• _WHAT TO WORK ON_:
Look through the lines below and extract any with the word "about".
• • • •
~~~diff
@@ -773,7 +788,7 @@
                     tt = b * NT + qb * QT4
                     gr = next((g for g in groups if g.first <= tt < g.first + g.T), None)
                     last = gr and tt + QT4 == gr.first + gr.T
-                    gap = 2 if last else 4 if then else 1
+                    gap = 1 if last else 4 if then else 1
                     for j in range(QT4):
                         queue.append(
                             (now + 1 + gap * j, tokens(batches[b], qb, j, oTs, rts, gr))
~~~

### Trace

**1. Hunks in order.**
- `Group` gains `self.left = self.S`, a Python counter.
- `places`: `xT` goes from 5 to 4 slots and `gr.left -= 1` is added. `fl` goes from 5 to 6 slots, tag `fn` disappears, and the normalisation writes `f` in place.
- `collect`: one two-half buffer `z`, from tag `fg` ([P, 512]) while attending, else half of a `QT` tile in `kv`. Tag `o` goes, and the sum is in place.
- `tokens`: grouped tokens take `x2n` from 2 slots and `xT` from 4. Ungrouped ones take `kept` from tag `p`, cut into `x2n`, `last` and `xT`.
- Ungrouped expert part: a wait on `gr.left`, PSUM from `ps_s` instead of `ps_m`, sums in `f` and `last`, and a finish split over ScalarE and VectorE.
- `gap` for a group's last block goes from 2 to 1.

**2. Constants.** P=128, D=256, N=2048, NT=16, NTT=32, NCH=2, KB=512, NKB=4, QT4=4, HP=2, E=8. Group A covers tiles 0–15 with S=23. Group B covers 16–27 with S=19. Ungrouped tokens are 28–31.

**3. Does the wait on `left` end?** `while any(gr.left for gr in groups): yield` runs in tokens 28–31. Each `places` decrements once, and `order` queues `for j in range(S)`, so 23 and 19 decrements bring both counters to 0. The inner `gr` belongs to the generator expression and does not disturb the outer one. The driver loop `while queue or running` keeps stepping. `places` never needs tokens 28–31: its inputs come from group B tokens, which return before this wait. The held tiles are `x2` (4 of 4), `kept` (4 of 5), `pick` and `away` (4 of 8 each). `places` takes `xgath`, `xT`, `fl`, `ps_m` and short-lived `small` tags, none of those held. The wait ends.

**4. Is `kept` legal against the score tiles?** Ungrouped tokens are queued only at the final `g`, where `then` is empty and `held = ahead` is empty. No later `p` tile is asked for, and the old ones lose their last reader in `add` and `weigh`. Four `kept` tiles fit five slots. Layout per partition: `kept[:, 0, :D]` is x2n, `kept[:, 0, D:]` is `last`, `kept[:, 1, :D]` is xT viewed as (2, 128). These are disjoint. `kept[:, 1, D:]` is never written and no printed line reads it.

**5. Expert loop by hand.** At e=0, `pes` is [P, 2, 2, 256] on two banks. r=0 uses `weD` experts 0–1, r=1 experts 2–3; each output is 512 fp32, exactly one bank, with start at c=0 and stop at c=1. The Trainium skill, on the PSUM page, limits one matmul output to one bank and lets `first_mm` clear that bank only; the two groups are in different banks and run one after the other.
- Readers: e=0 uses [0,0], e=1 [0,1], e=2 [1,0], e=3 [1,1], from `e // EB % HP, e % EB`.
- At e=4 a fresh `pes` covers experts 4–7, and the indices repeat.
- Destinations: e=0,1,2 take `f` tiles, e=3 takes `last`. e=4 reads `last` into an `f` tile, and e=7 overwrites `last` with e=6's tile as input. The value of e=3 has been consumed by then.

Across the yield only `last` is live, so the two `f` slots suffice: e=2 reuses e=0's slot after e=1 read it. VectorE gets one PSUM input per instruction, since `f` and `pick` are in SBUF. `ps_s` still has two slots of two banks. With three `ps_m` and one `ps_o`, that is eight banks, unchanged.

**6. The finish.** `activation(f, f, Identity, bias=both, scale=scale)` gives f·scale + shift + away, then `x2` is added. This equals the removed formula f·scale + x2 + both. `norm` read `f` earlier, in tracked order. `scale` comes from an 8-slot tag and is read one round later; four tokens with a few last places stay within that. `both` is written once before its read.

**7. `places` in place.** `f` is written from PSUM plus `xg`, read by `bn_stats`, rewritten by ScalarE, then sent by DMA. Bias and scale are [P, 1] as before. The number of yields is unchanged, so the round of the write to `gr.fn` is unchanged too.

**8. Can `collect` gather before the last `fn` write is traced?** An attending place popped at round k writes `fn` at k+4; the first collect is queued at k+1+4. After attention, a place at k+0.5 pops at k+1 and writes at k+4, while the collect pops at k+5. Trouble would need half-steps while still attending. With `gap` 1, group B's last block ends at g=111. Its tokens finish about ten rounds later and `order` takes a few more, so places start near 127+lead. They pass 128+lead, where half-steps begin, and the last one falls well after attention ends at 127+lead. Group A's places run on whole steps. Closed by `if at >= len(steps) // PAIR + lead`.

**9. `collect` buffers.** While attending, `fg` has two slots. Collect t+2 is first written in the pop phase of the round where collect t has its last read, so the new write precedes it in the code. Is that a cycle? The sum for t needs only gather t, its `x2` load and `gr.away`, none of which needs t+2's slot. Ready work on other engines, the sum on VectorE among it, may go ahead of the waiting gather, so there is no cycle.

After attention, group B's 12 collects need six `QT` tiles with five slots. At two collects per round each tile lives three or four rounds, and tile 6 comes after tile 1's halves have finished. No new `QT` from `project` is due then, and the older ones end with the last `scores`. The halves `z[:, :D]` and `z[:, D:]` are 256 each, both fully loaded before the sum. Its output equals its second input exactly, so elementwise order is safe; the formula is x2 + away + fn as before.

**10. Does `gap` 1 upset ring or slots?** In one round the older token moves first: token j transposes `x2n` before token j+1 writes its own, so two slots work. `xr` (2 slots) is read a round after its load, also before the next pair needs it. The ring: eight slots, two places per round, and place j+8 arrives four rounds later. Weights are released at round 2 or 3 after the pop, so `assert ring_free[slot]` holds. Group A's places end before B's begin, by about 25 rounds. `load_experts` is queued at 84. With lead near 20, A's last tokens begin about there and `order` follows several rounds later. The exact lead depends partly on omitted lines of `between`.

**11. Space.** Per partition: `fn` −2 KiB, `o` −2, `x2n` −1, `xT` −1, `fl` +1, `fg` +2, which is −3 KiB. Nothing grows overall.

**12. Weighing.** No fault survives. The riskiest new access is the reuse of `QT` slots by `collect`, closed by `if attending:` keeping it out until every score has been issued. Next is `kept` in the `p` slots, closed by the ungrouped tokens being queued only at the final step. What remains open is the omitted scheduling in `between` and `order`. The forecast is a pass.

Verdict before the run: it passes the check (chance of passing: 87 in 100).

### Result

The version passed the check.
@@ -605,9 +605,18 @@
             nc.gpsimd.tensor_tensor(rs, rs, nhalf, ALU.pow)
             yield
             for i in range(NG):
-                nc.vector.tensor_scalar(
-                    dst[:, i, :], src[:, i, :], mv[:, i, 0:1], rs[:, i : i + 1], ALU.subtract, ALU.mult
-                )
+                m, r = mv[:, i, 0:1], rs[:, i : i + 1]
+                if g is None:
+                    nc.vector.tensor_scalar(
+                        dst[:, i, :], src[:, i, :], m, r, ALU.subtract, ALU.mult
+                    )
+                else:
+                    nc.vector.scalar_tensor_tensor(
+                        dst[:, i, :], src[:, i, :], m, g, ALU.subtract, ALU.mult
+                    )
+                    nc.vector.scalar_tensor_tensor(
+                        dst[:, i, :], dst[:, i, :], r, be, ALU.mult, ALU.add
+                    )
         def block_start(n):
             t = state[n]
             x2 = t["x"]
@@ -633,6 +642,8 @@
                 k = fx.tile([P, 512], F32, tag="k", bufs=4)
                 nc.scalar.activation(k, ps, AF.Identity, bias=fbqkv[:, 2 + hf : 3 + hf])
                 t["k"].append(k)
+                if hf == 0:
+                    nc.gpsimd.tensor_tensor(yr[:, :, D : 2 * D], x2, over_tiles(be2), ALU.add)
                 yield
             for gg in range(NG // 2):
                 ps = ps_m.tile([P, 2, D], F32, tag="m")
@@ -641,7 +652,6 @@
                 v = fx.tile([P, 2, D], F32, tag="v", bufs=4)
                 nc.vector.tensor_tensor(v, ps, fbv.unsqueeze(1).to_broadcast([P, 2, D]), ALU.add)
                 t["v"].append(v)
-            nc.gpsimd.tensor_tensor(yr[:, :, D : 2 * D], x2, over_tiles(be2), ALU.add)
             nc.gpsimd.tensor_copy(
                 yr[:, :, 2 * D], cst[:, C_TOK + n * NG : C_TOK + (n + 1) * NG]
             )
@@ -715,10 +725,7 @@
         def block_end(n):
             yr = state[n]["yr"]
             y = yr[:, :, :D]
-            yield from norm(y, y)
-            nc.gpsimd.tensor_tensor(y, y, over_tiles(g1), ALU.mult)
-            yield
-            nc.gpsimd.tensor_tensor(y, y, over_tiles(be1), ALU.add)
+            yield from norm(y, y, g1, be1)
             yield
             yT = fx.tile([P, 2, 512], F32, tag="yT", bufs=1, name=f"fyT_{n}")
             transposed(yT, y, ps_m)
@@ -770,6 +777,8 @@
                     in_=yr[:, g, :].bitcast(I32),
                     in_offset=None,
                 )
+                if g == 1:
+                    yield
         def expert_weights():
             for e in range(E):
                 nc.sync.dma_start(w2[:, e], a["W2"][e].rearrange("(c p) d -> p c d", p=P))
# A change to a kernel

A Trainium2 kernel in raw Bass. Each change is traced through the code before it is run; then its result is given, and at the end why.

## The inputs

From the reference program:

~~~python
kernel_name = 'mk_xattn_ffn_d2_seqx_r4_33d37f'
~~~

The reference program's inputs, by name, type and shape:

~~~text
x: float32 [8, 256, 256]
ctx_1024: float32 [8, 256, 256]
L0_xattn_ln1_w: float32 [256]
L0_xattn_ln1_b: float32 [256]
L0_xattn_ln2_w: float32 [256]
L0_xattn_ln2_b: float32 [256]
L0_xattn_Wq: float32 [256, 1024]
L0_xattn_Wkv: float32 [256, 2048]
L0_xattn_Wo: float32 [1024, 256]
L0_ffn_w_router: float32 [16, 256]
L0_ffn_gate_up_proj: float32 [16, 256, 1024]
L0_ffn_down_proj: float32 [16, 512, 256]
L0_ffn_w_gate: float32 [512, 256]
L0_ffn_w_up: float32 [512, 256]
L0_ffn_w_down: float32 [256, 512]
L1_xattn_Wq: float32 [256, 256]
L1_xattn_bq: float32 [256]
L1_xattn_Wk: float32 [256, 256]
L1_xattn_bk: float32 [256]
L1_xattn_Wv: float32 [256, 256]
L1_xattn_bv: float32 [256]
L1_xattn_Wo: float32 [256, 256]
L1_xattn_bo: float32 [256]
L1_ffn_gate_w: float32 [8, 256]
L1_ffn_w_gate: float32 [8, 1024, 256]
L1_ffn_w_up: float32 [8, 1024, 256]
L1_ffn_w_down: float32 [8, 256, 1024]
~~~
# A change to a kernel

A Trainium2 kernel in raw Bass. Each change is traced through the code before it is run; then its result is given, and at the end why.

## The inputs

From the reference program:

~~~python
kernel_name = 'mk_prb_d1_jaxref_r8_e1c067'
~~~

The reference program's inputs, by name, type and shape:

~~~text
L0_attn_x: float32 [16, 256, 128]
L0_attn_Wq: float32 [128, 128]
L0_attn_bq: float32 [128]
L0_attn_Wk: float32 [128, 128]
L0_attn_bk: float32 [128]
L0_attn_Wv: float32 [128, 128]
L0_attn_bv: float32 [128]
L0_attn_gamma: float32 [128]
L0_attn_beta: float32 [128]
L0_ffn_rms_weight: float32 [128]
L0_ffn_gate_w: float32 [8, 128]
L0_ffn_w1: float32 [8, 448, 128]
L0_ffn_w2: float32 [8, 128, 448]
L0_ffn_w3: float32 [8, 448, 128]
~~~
• • • •
• _SOLUTION_:
**8. Can `collect` gather before the last `fn` write is traced?** An attending place popped at round k writes `fn` at k+4; the first collect is queued at k+1+4. After attention, a place at k+0.5 pops at k+1 and writes at k+4, while the collect pops at k+5. Trouble would need half-steps while still attending. With `gap` 1, group B's last block ends at g=111. Its tokens finish about ten rounds later and `order` takes a few more, so places start near 127+lead. They pass 128+lead, where half-steps begin, and the last one falls well after attention ends at 127+lead. Group A's places run on whole steps. Closed by `if at >= len(steps) // PAIR + lead`.
**10. Does `gap` 1 upset ring or slots?** In one round the older token moves first: token j transposes `x2n` before token j+1 writes its own, so two slots work. `xr` (2 slots) is read a round after its load, also before the next pair needs it. The ring: eight slots, two places per round, and place j+8 arrives four rounds later. Weights are released at round 2 or 3 after the pop, so `assert ring_free[slot]` holds. Group A's places end before B's begin, by about 25 rounds. `load_experts` is queued at 84. With lead near 20, A's last tokens begin about there and `order` follows several rounds later. The exact lead depends partly on omitted lines of `between`.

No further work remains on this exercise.